Forum Discussion
Formula Challenge: The most efficient way to generate a Number Spiral (Ulam spiral) ?
This is terrific! May I ask how much time you've invested in studying the Ulam spiral?
Any time I post one of these out of the box problem-solving discussions I don't expect a lot of replies (It gives me hope that there may be an audience for the fractals Lambda I made months ago.).
I hadn't looked at this task since I posted it in July but would brainstorm alternatives solutions every so often.
For example:
-Create a sparse array and have SCAN finish the matrix by filling in the missing values
-Create an array of R/C coordinates in relation to the origin (1). There's a pattern to the coordinates but it's a slog.
-Recursive wrapping/flattening. I think this is theoretically possible but it's not terribly efficient.

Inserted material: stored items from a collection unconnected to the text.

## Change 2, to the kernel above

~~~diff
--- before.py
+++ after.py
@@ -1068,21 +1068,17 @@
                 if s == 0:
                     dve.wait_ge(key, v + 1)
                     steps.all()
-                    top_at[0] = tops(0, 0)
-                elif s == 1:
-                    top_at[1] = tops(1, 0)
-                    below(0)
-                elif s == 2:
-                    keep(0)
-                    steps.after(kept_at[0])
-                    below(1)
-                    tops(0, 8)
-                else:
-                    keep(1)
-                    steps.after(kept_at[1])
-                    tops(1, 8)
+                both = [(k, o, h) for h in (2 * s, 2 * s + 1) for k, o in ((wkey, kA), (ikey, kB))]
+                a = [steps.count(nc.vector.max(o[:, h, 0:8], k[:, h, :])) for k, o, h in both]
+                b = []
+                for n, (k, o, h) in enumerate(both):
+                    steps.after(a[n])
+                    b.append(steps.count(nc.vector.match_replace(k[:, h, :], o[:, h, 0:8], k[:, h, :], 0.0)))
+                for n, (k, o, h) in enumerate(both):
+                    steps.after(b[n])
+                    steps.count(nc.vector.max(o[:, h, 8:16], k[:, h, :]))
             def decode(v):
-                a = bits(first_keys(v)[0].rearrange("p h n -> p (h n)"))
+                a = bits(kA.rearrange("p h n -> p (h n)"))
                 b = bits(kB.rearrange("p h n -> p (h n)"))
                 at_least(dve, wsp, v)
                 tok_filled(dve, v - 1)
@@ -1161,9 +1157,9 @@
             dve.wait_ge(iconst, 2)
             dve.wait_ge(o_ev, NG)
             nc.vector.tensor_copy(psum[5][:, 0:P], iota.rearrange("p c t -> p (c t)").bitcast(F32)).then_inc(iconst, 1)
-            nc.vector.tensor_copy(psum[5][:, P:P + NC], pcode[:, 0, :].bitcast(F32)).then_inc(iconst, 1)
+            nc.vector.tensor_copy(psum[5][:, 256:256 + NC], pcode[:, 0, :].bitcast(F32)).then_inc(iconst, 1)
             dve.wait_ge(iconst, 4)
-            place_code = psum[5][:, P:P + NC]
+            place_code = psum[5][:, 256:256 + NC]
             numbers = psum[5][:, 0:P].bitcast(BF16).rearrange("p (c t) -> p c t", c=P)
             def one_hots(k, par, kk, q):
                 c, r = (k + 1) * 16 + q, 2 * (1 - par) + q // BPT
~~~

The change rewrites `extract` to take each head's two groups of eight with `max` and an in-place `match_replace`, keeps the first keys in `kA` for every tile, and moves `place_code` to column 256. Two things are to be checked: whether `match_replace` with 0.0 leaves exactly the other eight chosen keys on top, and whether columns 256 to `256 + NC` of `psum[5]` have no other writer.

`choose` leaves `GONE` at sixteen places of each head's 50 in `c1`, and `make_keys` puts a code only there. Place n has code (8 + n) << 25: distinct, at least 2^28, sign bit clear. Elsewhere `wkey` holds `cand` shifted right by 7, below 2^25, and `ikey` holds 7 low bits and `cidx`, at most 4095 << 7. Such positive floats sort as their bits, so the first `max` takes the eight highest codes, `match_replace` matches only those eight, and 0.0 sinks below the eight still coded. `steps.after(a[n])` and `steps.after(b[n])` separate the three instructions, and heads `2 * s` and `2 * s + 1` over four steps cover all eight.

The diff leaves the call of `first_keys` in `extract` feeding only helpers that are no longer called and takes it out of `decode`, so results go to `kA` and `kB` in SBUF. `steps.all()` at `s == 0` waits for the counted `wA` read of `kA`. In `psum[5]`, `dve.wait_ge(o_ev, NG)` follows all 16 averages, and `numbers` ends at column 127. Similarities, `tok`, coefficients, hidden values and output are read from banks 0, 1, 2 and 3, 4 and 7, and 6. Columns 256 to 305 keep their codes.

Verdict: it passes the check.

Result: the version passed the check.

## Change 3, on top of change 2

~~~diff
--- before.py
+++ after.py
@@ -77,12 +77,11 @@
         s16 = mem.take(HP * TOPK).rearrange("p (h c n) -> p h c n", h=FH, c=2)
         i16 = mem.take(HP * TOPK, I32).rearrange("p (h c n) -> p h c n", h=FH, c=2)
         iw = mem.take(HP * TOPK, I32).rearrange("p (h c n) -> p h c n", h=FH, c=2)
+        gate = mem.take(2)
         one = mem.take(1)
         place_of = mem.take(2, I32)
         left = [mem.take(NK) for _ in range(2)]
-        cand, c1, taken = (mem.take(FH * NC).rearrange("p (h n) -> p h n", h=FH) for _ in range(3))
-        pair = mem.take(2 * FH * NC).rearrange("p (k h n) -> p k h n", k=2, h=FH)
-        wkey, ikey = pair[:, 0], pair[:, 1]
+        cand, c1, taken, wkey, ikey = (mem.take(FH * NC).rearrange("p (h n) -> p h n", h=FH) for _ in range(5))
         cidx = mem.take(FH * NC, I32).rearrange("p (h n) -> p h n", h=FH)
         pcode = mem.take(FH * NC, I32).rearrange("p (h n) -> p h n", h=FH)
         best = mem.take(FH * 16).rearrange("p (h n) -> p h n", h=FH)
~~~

It's funny I was messing with MAKEARRAY on/off this morning but being interrupted too much to finish it. I like this solution. MAKEARRAY gets a bad rap for being 'slow' but it's not a bad option when a matrix needs to be created where a target array doesn't exist. Also, MAKEARRAY doesn't need to stack.
Thanks for responding. About a month ago, someone needed some help creating the reverse spiral, or Pyramid Ascent as I like to call it. As you can imagine, that quickly turned into seeing who could come up with the shortest/fastest/most robust formula. Sheets kept reaching a calculation limit, and I knew that was highly affected by the use of LAMBDA helper functions.
After an all-nighter, I came up with this direct approach.
=lambda(n,
makearray(n,n,lambda(i,j,
let(a,min(n-i,j-1,i-1,n-j),
b,if(i>j,4*n-j-i-6*a,j+i-2*a),
4*a*(n-a)+b-1))))
It was still hitting the calc limit at 219 rows, so last week I was determined to:
- Get rid of MIN, since it's generating all four values at each coordinate.
- Remove the final LAMBDA helper function, MAKEARRAY.
That led to a formula similar to the one I subitted here. I thought that I could easily convert the Pyramid Ascent into the Ulam Spiral by simply adding n^1-1, but I now recognize that the Ulam Spiral is set by the spiral direction starting at 1 vs the Pyramid Ascent, which always begins with 1 in the upper left corner. I'm currently working on that fix.
As for any future improvements to efficiency, here's my thought. If the final matrix is generated row by row, would it be more efficient if at each row, stack together three arrays of numbers, which would avoid a bunch of conditional tests to determine which quadrant each coordinates is in. I've tried visualizing this below:
I've made a Named Function called SPIRAL that outputs the spiral (fix still pending from above) given the side length and type of spiral. This spreadsheet also includes some nice extras to visualize the prime numbers and demonstrate that it may not be the primes that have a pattern, but rather the non-primes. And when you remove a pattern from a canvas, what remains can appear to be a pattern.